**What needs to be done**
Check each line of the data below for the word "zeros", then extract the ones that have it.

**Records provided**

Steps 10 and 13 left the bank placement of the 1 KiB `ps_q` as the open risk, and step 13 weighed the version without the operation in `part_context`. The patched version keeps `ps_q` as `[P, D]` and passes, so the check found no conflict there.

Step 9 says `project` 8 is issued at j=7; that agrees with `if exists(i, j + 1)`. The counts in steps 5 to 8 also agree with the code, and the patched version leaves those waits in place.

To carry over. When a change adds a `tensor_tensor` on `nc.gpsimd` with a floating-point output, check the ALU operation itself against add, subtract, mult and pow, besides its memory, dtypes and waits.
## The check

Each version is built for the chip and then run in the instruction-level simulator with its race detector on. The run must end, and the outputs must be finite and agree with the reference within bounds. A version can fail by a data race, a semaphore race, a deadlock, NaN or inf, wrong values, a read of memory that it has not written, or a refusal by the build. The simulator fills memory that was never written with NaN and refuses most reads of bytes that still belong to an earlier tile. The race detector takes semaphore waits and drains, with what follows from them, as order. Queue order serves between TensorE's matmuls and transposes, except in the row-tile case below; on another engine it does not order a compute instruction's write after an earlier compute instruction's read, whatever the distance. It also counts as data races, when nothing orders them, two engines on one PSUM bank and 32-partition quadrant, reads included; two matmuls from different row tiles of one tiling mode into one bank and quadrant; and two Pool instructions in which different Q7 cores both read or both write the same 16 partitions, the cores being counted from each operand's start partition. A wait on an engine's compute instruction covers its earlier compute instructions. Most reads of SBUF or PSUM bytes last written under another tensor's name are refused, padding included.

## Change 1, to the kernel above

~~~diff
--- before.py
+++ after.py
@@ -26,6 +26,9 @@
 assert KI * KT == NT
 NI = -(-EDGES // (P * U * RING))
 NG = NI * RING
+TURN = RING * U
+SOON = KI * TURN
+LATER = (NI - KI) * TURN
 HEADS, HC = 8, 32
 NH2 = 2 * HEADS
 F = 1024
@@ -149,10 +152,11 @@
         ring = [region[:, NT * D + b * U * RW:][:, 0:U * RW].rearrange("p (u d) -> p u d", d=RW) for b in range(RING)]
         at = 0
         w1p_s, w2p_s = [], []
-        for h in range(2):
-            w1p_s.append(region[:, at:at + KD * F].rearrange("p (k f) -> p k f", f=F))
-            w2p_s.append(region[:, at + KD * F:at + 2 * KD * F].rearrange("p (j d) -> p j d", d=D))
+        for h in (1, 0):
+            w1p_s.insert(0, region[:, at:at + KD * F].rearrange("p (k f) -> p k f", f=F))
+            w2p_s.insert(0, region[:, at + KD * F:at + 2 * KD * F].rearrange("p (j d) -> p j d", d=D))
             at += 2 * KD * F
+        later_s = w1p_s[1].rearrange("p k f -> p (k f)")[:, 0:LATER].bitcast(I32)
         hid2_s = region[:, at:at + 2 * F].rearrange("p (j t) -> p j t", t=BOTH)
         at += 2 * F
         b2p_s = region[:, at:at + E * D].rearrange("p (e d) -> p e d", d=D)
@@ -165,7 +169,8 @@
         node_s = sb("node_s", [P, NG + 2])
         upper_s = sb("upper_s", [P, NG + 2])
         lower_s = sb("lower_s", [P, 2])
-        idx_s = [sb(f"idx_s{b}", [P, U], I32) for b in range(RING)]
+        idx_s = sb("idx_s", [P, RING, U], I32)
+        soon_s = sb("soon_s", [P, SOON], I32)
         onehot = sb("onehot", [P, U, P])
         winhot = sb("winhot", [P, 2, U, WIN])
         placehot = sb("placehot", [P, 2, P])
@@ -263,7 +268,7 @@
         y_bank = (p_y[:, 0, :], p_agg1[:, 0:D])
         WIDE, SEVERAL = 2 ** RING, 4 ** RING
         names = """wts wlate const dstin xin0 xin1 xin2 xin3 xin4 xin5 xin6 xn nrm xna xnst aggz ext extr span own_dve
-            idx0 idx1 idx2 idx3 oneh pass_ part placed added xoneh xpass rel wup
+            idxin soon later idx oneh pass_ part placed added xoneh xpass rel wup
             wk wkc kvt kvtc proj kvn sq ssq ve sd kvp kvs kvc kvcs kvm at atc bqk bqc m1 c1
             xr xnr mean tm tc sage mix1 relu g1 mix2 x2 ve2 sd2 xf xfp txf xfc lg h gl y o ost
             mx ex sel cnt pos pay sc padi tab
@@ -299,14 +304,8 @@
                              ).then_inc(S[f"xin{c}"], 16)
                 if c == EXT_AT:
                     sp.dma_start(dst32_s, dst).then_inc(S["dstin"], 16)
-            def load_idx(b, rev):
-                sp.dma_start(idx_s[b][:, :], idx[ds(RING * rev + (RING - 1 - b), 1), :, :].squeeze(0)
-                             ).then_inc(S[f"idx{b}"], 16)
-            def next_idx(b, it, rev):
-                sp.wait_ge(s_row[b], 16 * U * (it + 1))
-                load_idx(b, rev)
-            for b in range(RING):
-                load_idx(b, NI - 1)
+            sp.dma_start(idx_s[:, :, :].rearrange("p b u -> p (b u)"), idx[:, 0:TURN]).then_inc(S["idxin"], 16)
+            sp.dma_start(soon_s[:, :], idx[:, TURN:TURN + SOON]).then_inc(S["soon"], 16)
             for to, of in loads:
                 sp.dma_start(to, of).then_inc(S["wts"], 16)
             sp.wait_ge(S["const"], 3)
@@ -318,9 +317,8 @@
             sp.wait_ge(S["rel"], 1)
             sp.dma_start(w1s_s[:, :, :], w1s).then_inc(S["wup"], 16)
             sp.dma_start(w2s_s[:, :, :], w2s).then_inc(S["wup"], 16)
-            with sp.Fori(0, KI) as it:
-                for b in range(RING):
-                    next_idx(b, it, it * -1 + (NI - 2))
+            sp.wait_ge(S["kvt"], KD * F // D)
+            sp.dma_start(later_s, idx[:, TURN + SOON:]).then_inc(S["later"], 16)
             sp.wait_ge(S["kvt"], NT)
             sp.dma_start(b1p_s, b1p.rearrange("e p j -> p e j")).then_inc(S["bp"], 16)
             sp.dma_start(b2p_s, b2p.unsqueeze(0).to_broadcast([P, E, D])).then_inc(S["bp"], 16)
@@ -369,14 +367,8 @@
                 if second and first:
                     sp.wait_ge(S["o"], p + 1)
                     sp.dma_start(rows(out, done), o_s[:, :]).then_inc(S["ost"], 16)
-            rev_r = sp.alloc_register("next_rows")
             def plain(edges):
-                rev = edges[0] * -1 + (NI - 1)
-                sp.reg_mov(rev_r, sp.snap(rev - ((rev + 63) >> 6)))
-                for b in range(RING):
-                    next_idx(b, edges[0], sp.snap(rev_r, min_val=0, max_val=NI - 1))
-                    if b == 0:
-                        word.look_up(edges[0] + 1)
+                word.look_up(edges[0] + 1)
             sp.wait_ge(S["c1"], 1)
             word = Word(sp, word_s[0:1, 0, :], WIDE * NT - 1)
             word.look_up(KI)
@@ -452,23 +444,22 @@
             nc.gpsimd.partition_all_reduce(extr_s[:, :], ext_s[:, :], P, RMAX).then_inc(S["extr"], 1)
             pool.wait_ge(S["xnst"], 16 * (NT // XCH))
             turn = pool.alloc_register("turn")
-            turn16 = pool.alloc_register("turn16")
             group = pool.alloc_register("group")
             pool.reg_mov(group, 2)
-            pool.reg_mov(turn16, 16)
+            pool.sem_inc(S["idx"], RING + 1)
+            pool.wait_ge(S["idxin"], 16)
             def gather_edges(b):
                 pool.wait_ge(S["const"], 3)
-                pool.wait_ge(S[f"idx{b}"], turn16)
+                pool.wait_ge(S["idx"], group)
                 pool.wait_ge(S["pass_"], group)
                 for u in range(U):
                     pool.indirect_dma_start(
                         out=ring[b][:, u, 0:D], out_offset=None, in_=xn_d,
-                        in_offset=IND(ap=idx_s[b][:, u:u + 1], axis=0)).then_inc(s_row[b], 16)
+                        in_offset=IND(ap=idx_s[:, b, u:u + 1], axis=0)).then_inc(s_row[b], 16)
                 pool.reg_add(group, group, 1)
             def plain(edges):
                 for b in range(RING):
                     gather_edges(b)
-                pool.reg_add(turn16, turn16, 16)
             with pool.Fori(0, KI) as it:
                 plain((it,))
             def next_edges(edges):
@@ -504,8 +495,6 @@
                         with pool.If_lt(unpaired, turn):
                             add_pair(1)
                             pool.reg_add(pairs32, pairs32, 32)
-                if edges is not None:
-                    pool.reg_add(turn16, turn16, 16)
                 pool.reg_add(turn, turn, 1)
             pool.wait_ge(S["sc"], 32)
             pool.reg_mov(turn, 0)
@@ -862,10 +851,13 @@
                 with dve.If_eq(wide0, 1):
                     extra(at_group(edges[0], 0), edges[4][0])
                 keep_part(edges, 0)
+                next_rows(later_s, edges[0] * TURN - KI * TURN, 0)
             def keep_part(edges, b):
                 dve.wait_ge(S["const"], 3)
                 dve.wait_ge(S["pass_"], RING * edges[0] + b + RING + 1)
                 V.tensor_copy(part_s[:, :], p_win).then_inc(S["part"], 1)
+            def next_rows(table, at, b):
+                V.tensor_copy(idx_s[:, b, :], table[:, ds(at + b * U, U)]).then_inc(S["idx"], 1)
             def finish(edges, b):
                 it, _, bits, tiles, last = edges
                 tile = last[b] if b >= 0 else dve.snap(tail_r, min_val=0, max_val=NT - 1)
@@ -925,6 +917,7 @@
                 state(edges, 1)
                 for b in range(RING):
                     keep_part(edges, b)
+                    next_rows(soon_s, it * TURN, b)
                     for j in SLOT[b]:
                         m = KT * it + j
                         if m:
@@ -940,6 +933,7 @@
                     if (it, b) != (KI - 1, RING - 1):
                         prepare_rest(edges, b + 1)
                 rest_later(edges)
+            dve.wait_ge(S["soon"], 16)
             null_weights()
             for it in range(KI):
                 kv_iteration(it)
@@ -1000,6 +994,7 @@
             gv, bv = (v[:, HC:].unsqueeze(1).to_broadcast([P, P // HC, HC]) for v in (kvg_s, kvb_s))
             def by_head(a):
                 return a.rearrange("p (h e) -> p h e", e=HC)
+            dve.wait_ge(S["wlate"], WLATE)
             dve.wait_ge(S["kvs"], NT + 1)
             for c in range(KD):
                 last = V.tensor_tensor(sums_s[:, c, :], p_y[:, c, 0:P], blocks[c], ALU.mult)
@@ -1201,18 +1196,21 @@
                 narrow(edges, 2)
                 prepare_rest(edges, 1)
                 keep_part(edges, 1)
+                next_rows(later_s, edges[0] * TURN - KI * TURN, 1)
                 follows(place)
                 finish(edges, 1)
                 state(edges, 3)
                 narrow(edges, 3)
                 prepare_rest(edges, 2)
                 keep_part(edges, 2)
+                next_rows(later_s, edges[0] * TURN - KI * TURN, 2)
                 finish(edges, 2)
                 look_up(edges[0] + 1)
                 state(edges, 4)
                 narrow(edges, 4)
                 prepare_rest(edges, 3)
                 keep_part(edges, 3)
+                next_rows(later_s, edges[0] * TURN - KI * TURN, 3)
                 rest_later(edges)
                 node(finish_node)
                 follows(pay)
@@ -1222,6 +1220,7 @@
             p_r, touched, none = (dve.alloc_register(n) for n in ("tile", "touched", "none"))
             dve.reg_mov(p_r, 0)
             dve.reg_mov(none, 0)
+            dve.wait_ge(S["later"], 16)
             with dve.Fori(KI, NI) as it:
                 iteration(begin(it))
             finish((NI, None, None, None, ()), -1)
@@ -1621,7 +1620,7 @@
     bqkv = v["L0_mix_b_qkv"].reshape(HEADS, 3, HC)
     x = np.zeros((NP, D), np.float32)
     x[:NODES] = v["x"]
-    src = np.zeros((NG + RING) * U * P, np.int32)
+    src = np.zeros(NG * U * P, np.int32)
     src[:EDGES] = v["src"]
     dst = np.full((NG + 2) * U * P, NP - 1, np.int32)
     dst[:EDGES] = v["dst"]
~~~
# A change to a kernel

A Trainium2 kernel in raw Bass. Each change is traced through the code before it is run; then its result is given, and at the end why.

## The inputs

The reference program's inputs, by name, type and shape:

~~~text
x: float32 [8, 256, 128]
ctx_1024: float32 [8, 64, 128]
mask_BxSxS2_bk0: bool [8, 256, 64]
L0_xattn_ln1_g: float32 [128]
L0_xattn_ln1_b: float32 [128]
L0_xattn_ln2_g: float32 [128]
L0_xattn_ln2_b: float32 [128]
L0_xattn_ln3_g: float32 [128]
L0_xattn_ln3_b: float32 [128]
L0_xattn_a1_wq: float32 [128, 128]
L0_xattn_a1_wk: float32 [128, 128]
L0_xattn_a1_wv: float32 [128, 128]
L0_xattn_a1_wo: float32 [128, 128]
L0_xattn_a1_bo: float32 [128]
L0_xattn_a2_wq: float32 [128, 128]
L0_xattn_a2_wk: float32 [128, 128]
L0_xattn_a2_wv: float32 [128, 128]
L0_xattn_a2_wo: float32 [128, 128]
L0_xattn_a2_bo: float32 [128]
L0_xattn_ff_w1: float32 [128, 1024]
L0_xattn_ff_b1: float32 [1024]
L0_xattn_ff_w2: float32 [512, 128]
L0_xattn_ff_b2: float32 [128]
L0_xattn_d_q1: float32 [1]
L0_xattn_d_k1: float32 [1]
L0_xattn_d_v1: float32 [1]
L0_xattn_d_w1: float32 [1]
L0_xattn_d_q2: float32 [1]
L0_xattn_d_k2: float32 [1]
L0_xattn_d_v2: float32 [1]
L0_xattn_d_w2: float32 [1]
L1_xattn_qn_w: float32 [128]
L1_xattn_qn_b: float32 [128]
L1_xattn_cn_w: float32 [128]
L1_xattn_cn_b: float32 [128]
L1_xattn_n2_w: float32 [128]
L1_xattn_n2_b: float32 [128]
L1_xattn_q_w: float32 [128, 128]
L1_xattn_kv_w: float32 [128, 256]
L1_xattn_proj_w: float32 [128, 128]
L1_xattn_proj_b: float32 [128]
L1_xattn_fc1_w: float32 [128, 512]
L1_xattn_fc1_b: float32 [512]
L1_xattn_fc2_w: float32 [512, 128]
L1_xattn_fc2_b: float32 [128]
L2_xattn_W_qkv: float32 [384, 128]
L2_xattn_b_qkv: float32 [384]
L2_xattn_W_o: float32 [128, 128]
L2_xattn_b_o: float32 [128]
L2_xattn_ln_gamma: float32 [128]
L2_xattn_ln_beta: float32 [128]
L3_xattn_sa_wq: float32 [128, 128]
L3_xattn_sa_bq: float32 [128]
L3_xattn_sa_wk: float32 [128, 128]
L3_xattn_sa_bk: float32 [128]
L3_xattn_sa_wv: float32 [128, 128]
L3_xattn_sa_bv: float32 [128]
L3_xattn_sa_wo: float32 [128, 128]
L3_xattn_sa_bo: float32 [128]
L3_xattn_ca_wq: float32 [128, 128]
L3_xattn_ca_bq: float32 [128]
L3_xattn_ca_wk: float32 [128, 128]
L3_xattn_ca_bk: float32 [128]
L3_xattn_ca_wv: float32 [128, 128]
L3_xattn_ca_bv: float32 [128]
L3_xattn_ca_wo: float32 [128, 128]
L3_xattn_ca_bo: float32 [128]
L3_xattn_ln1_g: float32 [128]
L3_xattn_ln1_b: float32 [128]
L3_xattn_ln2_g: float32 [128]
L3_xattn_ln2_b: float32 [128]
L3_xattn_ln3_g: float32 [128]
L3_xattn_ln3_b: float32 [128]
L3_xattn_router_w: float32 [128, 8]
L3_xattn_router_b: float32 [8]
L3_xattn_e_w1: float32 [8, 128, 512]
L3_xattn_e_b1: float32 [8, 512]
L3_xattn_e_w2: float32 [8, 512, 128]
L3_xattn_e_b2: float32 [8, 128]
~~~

**Task response**
     x = np.zeros((NP, D), np.float32)
-    src = np.zeros((NG + RING) * U * P, np.int32)
+    src = np.zeros(NG * U * P, np.int32)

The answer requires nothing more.